--- Records supplied ---

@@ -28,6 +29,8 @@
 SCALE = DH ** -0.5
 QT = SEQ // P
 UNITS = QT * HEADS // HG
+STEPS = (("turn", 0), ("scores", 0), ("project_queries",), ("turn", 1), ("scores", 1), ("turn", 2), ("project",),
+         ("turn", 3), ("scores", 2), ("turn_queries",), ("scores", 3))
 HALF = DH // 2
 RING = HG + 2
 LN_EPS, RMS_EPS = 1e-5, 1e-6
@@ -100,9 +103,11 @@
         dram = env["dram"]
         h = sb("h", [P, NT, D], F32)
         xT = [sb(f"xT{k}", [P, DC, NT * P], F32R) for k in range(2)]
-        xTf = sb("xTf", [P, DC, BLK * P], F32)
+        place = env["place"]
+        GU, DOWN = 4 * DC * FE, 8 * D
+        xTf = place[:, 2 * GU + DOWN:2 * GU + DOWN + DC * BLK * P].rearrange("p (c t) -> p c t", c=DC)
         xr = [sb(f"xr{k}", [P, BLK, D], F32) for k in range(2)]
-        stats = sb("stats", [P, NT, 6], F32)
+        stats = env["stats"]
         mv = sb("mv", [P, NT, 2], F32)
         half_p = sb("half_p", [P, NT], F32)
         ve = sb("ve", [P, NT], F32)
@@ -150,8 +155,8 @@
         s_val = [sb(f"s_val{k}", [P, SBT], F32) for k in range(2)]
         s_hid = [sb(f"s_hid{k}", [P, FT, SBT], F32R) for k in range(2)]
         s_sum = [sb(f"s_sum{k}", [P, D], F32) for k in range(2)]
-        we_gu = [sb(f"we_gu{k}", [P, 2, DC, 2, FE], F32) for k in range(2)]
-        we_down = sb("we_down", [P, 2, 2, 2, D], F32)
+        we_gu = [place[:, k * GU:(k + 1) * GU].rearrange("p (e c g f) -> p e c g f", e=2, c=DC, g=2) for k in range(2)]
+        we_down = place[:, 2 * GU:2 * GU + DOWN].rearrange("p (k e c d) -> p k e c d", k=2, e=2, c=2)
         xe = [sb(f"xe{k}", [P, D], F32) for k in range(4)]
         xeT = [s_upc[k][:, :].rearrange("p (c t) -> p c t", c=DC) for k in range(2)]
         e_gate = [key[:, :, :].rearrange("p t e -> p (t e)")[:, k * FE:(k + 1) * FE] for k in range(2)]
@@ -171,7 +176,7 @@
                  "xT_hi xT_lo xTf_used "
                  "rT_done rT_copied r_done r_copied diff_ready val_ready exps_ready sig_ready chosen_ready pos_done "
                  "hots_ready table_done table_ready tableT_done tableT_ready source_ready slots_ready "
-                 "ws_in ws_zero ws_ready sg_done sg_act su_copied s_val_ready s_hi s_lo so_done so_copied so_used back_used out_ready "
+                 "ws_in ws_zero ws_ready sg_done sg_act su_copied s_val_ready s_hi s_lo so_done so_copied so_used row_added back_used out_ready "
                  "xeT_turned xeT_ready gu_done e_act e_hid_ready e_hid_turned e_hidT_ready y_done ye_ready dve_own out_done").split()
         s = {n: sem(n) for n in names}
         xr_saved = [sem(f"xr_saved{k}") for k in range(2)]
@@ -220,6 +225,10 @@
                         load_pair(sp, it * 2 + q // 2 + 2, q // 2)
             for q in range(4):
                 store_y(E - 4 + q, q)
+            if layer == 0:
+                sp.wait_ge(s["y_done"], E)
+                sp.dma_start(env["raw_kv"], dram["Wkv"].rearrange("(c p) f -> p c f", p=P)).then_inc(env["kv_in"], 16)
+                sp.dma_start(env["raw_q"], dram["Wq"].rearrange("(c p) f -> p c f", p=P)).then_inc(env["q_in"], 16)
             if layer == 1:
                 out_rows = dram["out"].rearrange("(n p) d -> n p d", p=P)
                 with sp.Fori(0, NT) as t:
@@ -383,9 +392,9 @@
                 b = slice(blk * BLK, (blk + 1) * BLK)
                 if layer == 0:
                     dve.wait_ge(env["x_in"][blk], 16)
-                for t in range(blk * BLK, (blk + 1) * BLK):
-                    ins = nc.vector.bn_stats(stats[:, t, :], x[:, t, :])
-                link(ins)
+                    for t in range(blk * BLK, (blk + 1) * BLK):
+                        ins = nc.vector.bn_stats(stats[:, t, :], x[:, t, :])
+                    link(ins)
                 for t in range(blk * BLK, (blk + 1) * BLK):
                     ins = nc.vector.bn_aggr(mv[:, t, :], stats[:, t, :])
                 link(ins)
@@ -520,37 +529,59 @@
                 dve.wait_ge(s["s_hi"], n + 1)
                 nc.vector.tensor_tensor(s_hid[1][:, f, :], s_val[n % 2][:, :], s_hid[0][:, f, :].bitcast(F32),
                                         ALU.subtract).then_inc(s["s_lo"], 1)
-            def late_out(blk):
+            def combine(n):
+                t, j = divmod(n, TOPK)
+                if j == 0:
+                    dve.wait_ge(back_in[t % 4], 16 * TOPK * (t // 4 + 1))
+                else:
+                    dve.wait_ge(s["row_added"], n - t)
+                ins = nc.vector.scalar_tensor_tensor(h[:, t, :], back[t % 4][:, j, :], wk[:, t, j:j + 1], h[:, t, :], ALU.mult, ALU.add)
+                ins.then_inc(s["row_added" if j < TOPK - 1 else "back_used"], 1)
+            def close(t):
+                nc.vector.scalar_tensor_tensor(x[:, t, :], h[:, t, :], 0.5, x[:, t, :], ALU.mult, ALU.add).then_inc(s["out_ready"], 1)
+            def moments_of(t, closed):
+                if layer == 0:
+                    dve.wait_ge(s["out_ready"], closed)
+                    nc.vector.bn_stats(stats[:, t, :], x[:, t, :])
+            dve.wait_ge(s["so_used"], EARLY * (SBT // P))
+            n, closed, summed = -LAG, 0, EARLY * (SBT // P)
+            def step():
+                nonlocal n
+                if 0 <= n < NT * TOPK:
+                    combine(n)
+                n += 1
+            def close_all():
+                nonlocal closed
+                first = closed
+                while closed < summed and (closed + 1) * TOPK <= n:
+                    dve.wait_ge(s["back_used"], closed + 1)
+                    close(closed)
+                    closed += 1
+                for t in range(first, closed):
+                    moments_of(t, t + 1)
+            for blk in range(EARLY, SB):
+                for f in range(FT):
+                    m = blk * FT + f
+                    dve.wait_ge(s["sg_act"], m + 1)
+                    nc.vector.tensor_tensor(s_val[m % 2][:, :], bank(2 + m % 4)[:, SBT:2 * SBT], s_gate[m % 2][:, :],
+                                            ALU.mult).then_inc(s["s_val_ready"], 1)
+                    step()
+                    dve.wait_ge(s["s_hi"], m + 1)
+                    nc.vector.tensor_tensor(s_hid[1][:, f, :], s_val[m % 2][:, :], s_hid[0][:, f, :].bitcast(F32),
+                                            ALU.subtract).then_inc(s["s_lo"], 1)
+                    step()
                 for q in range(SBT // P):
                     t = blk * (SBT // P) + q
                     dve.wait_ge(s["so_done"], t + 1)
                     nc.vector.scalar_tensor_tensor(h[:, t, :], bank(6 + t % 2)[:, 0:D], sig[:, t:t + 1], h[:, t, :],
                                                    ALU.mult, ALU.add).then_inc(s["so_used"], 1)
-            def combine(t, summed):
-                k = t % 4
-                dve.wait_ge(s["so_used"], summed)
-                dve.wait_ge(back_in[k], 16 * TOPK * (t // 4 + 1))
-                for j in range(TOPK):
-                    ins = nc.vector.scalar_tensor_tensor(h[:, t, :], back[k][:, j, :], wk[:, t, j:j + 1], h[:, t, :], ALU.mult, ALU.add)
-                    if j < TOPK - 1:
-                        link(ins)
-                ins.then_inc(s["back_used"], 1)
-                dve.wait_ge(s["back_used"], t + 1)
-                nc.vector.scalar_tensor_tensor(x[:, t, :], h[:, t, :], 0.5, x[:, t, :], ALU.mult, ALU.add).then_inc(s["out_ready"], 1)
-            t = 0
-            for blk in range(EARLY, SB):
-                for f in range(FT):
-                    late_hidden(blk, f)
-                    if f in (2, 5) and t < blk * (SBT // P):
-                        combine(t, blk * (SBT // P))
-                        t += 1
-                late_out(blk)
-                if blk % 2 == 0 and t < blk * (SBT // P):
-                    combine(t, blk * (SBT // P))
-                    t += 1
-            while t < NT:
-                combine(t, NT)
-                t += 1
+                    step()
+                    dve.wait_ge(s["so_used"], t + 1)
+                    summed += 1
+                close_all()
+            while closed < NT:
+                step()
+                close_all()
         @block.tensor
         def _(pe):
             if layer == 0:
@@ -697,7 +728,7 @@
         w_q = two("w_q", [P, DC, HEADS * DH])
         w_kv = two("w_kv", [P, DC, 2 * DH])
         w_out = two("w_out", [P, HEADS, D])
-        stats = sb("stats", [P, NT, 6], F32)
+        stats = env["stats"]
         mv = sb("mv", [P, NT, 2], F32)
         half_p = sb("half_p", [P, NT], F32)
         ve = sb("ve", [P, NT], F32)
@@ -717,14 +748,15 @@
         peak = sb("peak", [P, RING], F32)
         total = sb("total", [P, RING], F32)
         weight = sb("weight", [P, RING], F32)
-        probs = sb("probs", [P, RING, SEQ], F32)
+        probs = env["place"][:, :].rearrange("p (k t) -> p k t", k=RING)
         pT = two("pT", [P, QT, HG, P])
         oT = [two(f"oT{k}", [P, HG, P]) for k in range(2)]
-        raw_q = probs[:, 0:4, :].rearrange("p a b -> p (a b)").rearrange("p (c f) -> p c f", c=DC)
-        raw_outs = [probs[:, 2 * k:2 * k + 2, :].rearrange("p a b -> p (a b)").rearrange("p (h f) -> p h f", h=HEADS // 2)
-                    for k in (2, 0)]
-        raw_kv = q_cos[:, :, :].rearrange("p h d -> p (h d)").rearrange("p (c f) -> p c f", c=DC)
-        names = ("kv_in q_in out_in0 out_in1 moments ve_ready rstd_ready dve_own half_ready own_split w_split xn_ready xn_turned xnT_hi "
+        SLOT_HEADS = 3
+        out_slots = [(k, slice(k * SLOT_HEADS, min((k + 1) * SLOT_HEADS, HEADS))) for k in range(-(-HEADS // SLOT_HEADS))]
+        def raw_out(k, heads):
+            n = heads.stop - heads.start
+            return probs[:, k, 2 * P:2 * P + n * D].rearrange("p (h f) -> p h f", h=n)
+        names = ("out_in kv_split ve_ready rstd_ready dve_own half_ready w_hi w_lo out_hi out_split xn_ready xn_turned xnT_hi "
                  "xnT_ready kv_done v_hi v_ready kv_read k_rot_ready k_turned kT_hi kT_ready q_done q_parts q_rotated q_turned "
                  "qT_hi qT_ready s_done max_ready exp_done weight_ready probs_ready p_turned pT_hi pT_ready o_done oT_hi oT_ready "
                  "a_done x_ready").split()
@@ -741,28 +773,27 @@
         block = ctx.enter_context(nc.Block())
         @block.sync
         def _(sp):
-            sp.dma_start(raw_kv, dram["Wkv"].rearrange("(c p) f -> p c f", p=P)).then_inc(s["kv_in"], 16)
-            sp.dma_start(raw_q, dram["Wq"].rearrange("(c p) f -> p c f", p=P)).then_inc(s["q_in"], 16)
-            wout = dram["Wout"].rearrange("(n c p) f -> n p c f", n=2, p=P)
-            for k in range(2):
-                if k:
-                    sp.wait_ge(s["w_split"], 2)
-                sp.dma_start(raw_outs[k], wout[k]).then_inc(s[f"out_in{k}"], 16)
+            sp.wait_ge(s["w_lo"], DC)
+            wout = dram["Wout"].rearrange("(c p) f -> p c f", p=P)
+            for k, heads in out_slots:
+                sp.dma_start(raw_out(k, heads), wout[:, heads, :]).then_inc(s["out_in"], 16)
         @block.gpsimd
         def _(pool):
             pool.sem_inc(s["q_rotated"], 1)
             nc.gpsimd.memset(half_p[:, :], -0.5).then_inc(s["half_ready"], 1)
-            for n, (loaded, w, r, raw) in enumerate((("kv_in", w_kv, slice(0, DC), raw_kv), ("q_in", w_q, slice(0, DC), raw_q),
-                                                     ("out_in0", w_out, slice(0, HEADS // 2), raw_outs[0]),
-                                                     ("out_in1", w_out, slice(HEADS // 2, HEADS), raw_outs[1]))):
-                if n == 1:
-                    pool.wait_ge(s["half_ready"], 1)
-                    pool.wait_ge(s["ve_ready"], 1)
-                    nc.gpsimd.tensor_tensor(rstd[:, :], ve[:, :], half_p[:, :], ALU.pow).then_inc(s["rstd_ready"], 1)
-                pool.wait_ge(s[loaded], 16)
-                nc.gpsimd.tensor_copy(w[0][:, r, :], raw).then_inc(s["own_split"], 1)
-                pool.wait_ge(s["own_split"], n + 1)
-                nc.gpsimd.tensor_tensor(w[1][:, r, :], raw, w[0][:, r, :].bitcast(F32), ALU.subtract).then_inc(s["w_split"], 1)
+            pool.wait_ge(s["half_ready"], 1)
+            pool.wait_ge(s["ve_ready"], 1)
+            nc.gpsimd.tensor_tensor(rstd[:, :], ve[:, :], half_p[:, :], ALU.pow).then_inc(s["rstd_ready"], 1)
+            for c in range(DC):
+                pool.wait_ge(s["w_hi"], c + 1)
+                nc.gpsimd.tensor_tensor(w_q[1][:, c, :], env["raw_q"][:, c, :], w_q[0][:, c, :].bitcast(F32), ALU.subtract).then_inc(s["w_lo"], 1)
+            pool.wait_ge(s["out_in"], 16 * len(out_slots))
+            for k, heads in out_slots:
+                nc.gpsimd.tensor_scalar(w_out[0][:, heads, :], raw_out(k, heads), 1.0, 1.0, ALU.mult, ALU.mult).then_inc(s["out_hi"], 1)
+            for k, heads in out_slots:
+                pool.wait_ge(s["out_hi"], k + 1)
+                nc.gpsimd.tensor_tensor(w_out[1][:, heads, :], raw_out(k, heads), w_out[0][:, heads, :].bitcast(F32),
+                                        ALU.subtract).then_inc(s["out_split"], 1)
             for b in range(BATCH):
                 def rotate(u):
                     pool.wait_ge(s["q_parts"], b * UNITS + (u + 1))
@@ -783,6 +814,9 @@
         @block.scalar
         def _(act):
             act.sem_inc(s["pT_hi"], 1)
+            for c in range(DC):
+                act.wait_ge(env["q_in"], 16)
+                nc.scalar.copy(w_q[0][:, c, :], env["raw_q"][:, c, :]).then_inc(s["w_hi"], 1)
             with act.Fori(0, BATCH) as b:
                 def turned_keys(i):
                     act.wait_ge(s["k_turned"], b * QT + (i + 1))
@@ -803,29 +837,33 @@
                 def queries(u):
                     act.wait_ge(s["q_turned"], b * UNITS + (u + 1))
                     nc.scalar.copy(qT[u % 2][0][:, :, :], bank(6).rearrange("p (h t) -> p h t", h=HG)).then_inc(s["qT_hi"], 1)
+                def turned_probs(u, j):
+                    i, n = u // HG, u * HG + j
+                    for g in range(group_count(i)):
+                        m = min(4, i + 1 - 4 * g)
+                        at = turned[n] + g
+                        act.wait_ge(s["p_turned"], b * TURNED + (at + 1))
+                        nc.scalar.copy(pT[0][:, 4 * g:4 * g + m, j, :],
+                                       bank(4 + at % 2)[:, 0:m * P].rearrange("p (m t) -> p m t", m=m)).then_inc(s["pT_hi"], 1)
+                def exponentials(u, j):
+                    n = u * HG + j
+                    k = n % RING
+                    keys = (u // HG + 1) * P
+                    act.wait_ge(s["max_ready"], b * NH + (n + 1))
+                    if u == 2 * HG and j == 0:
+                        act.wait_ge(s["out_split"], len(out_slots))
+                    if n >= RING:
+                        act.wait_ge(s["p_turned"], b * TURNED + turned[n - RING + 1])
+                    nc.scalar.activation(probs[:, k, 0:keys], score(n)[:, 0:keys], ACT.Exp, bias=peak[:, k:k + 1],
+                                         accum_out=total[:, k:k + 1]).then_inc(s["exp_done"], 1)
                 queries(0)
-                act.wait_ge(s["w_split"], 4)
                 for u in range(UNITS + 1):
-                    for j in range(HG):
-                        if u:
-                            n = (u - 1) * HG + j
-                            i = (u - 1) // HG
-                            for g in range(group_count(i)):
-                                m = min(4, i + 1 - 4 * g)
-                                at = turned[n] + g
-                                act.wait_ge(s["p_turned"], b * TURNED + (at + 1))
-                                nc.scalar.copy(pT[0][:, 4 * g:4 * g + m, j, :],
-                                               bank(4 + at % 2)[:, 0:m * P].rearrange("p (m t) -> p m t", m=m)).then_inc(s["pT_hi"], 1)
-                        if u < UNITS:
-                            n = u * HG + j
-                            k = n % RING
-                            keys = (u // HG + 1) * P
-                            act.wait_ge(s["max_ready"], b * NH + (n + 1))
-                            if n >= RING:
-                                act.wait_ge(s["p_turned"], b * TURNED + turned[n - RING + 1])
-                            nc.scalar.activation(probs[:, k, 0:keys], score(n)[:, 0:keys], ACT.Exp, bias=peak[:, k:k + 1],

---

Task description :: Across all the entries, how many lines hold the string "place"? Only the number is needed.

Solved exercise :: 5